EXERCISE INPUTS Block Start

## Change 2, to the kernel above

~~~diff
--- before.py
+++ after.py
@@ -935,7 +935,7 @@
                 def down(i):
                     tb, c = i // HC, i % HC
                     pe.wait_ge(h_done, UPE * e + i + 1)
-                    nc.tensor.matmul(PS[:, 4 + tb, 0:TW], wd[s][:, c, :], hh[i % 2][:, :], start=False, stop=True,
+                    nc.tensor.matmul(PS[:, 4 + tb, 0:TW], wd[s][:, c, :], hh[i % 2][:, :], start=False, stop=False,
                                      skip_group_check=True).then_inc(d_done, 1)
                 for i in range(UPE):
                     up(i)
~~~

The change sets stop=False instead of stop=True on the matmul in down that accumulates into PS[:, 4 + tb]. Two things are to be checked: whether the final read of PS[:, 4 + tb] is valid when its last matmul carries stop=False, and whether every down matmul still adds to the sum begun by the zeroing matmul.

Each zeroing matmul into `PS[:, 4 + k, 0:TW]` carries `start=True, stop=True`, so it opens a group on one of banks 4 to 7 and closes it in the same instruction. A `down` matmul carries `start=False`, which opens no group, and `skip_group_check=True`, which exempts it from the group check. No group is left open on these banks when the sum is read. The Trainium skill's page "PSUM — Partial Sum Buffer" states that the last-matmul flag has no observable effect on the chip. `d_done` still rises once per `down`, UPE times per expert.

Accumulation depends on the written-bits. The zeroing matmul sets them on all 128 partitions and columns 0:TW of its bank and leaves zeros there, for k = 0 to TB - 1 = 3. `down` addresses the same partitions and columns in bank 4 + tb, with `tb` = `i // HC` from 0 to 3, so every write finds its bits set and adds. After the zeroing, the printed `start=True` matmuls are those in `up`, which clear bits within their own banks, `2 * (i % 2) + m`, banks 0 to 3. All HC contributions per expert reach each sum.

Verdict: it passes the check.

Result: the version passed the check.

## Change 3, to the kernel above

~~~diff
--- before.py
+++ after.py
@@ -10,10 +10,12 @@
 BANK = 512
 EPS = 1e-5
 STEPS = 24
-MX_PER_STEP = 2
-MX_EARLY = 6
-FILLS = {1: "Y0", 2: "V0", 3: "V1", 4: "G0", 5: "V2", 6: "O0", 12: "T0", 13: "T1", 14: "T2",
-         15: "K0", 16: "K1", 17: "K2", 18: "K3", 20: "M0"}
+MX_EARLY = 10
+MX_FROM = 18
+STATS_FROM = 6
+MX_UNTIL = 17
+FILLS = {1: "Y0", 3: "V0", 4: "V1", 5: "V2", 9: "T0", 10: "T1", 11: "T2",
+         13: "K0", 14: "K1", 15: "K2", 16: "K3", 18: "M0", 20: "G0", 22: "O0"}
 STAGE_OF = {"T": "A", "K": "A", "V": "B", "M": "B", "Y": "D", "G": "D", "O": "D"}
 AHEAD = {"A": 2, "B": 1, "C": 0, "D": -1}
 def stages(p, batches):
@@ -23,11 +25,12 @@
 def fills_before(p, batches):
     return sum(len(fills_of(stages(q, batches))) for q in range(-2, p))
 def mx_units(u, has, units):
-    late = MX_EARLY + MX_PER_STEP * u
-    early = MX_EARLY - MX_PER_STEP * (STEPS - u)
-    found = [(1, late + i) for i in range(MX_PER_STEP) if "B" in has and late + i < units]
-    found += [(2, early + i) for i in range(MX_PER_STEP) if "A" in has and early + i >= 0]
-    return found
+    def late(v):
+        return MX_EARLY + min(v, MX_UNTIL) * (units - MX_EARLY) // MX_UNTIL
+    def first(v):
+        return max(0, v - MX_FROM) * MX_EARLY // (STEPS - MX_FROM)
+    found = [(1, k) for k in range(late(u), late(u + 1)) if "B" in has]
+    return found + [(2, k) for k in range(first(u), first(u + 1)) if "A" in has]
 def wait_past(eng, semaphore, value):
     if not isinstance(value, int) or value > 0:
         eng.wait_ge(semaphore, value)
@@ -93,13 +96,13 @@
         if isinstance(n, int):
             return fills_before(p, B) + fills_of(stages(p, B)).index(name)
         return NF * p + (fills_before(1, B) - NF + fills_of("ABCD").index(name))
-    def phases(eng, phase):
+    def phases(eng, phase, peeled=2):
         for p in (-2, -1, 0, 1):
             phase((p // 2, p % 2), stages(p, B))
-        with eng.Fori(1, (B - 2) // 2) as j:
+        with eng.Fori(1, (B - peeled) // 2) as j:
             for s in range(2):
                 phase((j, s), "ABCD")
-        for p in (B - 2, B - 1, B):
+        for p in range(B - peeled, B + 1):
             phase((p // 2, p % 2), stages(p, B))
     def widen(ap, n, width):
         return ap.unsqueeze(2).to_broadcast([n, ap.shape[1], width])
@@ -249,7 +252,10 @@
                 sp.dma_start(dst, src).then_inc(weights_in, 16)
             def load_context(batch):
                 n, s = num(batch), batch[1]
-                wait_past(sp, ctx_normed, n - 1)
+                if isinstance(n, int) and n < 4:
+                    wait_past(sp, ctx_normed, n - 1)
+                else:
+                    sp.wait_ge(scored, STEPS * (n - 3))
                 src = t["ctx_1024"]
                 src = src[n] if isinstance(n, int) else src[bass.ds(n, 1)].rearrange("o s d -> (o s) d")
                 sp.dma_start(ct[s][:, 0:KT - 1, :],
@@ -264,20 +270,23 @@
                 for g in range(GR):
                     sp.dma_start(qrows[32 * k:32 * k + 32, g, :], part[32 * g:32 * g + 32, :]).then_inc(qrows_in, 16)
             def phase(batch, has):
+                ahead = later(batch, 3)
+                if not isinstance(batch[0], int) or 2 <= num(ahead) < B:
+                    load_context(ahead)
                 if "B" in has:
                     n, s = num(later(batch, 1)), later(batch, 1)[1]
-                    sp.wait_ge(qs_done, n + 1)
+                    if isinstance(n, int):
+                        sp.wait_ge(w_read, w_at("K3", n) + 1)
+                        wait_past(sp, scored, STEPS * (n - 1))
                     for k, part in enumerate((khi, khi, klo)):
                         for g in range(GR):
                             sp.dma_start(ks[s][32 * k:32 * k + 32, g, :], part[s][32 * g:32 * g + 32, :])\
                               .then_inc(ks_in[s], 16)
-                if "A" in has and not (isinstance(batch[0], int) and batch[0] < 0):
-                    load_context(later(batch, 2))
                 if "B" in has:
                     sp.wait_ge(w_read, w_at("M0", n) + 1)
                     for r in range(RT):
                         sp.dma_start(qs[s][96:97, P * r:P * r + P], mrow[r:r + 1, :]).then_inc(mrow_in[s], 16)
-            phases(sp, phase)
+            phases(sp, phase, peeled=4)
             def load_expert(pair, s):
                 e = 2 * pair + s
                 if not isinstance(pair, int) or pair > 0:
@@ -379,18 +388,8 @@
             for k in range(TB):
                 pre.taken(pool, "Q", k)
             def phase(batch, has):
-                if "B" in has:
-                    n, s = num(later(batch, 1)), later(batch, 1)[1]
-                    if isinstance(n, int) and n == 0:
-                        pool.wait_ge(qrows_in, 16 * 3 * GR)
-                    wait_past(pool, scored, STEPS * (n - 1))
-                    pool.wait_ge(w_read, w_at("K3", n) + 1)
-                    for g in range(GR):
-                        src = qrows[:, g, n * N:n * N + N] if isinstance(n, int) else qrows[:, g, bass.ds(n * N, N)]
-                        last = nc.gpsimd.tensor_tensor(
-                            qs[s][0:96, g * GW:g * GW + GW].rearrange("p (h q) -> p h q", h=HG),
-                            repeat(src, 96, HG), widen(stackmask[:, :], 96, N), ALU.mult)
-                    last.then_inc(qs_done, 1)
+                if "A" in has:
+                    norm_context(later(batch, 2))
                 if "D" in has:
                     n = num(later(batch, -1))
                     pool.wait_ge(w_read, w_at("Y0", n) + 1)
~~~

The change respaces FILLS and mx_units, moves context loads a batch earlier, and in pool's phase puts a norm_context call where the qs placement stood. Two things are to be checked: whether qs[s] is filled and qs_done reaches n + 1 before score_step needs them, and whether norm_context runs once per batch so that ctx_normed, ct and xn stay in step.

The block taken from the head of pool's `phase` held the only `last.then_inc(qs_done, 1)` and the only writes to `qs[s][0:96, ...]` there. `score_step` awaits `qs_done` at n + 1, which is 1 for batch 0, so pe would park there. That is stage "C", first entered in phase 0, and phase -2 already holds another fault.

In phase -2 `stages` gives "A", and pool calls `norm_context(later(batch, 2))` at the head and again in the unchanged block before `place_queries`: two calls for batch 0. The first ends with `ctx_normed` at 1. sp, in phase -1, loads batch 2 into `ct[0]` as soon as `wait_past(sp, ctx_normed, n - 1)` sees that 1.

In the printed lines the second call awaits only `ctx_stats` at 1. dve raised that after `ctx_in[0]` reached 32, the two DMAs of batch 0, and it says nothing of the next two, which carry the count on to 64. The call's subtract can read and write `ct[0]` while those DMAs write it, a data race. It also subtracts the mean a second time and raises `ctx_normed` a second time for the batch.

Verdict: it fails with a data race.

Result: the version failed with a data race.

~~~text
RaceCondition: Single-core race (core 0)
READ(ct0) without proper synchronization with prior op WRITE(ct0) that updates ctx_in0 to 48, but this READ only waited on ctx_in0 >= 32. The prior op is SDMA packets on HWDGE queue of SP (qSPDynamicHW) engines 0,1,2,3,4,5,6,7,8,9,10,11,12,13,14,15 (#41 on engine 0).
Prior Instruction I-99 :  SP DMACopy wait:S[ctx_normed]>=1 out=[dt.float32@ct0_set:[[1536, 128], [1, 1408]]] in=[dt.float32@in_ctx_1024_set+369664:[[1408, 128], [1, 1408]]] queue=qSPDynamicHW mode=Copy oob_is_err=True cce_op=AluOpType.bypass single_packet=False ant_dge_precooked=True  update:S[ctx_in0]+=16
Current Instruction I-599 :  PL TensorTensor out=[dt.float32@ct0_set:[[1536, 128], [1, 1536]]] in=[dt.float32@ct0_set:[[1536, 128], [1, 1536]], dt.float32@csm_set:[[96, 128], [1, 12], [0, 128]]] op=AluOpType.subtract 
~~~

EXERCISE INPUTS Block End

● TRY IT: If a line falls between the first line of the records and the line containing "pe.wait_ge(h_done, UPE *", inclusive, repeat it exactly; leave out all others.

● ANSWER TO THE PROBLEM:
## Change 2, to the kernel above

~~~diff
--- before.py
+++ after.py
@@ -935,7 +935,7 @@
                 def down(i):
                     tb, c = i // HC, i % HC
                     pe.wait_ge(h_done, UPE * e + i + 1)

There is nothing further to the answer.